## [TASK DIRECTIONS]
The lines from the start of the data through the line with "if bias_dram is" are to be returned verbatim; all later lines are to be omitted.
*** GIVEN DATA Section Begins ***
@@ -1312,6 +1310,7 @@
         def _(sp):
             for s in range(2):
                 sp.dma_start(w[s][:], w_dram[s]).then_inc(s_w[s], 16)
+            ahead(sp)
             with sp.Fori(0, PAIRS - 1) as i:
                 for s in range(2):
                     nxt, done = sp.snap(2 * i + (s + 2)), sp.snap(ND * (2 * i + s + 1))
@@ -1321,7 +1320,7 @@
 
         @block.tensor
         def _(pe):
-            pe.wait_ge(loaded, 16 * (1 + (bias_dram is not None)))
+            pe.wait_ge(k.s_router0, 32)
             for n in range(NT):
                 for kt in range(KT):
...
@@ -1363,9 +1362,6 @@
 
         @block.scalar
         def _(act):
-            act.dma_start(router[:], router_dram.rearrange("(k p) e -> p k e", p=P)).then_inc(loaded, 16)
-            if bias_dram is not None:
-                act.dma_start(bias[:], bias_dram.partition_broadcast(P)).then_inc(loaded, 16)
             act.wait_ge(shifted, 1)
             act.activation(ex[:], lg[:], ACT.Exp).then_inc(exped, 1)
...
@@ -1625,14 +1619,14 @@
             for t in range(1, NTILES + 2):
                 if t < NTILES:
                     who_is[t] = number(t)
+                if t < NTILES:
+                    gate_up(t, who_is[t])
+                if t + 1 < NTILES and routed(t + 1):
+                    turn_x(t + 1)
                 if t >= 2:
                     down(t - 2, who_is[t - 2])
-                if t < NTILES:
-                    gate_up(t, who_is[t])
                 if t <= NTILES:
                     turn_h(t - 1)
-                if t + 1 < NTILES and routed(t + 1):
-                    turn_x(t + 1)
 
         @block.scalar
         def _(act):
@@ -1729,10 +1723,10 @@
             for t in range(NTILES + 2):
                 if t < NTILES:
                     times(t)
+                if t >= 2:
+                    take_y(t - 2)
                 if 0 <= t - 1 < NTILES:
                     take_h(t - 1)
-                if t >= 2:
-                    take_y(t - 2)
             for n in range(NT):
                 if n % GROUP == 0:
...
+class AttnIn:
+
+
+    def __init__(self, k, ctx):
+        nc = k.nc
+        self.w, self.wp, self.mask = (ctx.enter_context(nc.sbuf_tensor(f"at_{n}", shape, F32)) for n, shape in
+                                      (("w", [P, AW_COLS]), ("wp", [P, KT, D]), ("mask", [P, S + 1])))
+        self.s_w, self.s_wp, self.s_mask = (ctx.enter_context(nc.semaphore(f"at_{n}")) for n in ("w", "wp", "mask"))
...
*** GIVEN DATA Section Ends ***
## [ANSWER SPACE]
@@ -1312,6 +1310,7 @@
         def _(sp):
             for s in range(2):
                 sp.dma_start(w[s][:], w_dram[s]).then_inc(s_w[s], 16)
+            ahead(sp)
             with sp.Fori(0, PAIRS - 1) as i:
                 for s in range(2):
                     nxt, done = sp.snap(2 * i + (s + 2)), sp.snap(ND * (2 * i + s + 1))
@@ -1321,7 +1320,7 @@
 
         @block.tensor
         def _(pe):
-            pe.wait_ge(loaded, 16 * (1 + (bias_dram is not None)))
+            pe.wait_ge(k.s_router0, 32)
             for n in range(NT):
                 for kt in range(KT):
...
@@ -1363,9 +1362,6 @@
 
         @block.scalar
         def _(act):
-            act.dma_start(router[:], router_dram.rearrange("(k p) e -> p k e", p=P)).then_inc(loaded, 16)
-            if bias_dram is not None:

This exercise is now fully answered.